The Harris I Papyrus, also known as the Great Harris Papyrus, is an ancient Egyptian text dating to the reign of Ramesses III. Its technical designation is "Papyrus British Museum EA 9999". At 41 metres (136 ft) long, it is the longest known papyrus from Egypt and contains approximately 1,500 lines of text." It dates to the 20th Dynasty and recalls the end of the 19th.

Almost all the papyri in Harris's collection come from the same find, dating to the 20th Dynasty. The Arab seekers who presented them to Harris in 1855 showed him a sackful of papyri which they claimed had been found by them at the foot of the southern escarpment of the small valley that leads from Medinet Habu (Note: The house of the king, Ra-user-ma, beloved of Amen the living, in the house of Amen ),
to Deir el-Medina in the same cache, a sort of cave twenty feet below a layer of clay mixed with pottery shards, where the bundle of twenty papyri had been found. (Note: The "Harris Magical Papyrus" was also find there.)
The papyrus labelled Harris 1 was the longest of them and relatively well preserved. It is probable that this mass of papyri came from the archives of the temple of Medinet Habu, the administrative center of Ramesses III.

The papyrus consists of 79 long pages of beautiful hieratic script; the first gives the date, which is the 32nd year of the reign of Ramses III; this is the earliest date of that reign that we do not yet know with certainty. The following pages list the pious foundations of Ramsses III in all parts of Egypt and the considerable wealth which this pharaoh bestowed on each of the principal temples. In the last five pages the king himself gives a historical account of the events of his reign. The pharaoh's speech contains fifteen paragraphs, which have been translated and discussed separately.

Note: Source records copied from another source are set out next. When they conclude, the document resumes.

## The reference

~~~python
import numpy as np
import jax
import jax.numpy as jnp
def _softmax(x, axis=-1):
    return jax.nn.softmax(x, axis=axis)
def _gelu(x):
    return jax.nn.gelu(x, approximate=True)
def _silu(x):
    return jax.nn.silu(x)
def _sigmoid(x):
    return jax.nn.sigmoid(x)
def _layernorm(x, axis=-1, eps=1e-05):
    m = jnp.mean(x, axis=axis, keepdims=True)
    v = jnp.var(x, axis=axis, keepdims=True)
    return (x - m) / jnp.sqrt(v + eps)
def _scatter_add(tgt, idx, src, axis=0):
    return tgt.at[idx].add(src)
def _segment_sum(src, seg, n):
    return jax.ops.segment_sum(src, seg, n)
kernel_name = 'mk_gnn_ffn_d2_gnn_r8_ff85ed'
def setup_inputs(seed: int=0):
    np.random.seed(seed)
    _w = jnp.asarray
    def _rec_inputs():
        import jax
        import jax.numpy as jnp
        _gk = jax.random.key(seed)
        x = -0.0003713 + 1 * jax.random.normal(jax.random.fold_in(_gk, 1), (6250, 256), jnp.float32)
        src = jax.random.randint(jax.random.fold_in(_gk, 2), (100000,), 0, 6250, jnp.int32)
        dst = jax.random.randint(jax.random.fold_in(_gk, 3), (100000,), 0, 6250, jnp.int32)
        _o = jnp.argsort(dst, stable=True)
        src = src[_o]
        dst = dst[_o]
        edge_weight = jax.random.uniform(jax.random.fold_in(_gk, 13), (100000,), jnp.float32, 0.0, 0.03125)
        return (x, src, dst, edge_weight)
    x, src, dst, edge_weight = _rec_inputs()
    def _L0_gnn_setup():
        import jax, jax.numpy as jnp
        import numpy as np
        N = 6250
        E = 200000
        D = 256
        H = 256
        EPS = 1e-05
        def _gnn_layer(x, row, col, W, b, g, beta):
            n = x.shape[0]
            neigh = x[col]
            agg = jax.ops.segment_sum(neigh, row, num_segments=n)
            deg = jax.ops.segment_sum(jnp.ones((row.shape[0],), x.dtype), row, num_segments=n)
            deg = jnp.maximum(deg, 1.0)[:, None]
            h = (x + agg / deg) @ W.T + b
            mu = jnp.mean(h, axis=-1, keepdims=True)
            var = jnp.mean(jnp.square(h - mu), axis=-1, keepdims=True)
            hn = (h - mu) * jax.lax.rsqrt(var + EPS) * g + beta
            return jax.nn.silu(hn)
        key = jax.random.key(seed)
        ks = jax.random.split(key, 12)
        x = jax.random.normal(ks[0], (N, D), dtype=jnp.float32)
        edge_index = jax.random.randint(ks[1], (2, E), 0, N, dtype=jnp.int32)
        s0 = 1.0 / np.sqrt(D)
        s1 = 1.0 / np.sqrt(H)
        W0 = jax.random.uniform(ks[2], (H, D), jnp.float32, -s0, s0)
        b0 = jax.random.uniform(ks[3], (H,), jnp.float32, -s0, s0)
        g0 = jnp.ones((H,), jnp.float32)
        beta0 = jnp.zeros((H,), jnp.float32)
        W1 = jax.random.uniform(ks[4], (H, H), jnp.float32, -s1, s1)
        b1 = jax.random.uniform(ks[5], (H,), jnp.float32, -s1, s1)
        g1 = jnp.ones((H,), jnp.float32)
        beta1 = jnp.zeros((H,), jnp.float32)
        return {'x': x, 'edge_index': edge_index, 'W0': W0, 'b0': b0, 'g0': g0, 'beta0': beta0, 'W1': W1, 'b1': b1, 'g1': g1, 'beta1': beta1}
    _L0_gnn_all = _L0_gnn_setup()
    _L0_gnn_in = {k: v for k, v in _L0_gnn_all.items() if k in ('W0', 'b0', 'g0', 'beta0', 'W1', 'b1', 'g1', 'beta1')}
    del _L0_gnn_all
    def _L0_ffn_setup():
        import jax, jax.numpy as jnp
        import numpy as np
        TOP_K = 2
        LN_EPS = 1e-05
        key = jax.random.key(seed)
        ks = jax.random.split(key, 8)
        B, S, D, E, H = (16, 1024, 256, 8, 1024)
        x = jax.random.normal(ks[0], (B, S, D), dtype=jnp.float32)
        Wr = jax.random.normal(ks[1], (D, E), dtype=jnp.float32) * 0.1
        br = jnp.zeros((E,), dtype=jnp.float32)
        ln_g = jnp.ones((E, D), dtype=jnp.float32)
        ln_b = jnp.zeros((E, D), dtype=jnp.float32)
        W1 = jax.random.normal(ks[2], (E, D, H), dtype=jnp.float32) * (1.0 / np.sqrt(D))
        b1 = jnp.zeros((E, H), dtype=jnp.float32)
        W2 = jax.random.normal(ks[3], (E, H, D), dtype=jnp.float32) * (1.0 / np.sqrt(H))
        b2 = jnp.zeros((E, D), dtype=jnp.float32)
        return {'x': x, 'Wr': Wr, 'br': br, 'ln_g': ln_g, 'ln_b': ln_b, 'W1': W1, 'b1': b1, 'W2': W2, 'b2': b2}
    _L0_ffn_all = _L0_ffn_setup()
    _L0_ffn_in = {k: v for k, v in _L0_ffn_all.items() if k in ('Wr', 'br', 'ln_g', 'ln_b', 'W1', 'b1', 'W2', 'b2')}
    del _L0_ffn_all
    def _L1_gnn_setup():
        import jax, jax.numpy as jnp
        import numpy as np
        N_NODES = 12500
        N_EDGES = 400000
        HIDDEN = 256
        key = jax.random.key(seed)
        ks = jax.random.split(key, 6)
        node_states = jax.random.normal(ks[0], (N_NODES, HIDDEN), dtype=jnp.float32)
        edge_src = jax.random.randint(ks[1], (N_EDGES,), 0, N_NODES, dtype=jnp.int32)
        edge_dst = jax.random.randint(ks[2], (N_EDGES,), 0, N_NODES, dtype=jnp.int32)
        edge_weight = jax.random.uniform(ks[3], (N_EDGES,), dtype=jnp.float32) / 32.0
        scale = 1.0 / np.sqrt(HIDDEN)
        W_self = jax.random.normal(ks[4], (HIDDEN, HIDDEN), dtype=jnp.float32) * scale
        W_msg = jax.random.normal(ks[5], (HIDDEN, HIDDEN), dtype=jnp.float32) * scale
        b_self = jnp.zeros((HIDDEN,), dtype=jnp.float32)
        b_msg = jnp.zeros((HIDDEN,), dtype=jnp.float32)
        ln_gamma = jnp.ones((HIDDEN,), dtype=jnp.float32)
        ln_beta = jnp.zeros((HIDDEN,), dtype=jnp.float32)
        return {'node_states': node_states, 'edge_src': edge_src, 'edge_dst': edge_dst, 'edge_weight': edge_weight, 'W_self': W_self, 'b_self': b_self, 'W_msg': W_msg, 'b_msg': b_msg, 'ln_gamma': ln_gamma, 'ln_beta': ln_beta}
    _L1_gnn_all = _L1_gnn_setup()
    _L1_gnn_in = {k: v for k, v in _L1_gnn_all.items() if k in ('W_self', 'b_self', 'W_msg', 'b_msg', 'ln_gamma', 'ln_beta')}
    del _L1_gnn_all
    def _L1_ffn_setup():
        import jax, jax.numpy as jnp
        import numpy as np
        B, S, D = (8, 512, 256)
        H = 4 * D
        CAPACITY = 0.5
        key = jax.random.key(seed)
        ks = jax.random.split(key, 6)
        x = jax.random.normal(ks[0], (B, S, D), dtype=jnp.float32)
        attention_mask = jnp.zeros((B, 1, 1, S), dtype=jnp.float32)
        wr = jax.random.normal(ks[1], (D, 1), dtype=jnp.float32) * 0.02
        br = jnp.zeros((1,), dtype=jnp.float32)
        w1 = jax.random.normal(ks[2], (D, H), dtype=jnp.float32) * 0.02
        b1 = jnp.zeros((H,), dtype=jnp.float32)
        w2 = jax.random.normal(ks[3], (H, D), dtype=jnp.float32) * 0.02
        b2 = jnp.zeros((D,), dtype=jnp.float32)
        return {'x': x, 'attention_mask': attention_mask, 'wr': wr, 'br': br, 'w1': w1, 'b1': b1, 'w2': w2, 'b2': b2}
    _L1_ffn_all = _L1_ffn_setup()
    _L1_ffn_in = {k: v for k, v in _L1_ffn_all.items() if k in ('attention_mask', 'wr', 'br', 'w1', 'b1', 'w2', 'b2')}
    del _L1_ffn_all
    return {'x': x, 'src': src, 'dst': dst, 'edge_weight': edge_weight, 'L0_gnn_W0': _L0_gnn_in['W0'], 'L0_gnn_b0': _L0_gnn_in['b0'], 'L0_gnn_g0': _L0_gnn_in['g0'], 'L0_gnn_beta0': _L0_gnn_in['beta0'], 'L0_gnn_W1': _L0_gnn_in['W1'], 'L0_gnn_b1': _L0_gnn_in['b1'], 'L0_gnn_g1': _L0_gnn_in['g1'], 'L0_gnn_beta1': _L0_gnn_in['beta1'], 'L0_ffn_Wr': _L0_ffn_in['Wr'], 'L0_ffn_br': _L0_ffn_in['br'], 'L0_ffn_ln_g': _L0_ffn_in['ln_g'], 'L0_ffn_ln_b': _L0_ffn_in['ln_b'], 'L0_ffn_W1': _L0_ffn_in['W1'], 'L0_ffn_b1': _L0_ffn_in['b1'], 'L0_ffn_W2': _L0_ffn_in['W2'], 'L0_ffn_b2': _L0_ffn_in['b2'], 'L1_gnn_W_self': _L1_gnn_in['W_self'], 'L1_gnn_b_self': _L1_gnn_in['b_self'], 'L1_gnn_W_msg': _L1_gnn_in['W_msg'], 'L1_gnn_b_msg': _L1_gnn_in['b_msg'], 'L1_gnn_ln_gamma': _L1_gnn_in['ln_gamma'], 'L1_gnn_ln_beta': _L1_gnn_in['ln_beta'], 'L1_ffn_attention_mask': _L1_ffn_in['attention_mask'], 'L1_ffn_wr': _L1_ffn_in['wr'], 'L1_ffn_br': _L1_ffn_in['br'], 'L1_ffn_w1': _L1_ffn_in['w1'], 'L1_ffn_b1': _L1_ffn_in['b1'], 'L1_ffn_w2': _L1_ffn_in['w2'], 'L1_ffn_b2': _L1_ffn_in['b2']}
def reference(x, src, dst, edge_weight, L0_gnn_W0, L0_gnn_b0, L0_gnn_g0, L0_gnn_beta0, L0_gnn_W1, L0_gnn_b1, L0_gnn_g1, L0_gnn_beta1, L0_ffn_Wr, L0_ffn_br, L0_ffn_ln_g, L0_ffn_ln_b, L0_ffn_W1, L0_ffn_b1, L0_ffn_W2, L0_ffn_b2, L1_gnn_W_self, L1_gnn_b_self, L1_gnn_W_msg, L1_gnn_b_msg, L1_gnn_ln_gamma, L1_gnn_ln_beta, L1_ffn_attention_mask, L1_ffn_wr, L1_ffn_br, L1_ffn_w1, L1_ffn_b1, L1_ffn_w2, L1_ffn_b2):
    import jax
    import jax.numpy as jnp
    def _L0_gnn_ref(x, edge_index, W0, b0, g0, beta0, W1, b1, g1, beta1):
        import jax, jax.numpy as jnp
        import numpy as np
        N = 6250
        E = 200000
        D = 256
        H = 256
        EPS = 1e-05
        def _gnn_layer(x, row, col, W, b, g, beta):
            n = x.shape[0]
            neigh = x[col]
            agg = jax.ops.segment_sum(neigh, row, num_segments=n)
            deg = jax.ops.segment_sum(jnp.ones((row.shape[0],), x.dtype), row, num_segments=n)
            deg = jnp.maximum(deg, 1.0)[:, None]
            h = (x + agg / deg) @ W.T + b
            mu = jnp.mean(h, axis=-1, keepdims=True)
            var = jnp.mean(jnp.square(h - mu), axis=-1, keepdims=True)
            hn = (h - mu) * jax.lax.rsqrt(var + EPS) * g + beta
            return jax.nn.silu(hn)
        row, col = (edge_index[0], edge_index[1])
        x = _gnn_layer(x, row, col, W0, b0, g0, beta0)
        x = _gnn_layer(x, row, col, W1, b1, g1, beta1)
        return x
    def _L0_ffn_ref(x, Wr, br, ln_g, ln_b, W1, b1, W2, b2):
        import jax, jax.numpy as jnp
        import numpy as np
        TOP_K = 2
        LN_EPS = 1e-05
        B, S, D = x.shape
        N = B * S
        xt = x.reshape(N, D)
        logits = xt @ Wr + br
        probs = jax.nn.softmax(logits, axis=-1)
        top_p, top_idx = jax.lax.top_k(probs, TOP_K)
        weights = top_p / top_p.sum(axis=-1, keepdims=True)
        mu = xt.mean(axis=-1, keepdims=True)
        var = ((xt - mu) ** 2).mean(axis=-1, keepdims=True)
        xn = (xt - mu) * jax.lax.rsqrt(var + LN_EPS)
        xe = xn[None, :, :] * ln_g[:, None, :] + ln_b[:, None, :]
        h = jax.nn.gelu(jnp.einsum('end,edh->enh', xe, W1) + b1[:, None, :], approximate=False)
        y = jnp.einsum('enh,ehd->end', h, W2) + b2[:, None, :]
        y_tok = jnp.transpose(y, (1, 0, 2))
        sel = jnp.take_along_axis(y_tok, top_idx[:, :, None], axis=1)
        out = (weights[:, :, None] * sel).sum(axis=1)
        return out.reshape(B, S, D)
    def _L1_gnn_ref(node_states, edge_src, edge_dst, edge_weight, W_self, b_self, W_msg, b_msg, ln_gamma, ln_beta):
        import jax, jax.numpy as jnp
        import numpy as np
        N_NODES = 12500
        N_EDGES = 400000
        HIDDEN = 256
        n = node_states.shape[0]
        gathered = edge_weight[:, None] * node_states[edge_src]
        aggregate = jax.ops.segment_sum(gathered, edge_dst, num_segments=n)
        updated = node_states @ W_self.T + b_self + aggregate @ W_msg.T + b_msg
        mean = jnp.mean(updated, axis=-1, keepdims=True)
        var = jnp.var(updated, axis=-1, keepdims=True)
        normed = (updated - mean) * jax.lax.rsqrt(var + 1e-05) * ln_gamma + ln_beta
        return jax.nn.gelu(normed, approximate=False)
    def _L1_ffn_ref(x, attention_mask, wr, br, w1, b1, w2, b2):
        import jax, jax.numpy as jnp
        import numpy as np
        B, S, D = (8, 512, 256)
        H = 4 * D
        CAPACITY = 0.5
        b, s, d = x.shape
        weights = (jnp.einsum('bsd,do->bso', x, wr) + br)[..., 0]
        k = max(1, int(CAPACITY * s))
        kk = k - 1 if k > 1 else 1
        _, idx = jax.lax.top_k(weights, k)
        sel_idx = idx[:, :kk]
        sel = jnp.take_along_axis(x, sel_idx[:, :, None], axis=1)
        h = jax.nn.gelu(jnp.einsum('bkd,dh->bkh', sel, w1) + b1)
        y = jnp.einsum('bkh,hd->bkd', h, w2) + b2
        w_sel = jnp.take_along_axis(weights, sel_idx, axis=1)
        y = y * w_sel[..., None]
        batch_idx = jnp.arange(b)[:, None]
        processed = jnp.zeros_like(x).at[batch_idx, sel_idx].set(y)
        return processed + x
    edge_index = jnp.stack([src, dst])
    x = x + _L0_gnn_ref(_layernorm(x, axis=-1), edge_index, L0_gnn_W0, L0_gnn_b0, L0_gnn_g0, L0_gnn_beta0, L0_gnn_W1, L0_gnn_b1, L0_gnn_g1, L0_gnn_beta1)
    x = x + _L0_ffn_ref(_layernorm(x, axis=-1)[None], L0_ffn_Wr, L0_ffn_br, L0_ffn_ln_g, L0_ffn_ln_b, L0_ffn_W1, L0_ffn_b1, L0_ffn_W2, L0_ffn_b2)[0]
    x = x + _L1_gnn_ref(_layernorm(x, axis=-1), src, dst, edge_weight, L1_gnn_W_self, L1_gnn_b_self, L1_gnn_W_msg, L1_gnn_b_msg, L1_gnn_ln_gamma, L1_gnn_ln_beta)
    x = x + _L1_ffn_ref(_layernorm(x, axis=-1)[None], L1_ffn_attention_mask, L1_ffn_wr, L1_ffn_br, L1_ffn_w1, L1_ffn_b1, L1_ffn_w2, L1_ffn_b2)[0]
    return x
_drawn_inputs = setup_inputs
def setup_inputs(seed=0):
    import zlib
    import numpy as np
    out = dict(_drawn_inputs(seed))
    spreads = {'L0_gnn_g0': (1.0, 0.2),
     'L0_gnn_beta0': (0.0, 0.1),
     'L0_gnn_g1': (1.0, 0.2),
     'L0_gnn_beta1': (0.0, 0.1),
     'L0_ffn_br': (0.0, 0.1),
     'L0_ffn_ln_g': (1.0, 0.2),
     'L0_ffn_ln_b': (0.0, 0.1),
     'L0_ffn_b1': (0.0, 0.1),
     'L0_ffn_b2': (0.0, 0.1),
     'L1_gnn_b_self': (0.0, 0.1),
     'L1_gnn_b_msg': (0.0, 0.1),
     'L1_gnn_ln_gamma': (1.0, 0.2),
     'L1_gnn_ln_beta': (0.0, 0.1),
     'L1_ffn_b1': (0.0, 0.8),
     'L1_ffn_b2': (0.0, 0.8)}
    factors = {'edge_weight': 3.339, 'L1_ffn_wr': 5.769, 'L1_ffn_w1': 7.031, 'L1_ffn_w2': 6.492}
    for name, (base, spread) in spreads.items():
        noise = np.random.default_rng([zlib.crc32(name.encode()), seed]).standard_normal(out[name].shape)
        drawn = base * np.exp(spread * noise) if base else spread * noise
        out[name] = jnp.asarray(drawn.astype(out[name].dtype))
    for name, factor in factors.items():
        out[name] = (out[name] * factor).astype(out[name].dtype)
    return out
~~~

The historical reflections at the end of the scroll include an account of a civil war erupting in the 19th dynasty and leading to the foundation of a 20th dynasty Egypt, coming to a climax with an encounter between the Pharaonic army and an invasion of the Sea-Peoples who join together with an uprising of slaves in battle with the Pharaoh on the coast of Egypt. Similarities and differences between this section of the scroll and accounts of the Exodus, and of Oserseph's rebellion in Manetho, have sometimes been remarked upon.

==Text processing==
The greater portion of the text has already been translated and has appeared in print. The historical portion was published by Eisenlohr and Chabas the whole, except the lists of objects given to the temples, by Erman. The facsimile of the text and all plates of the hieratic text was published by Birch 1876. The dictionary of the Harris Papyrus elaboreted by Karl Piehl.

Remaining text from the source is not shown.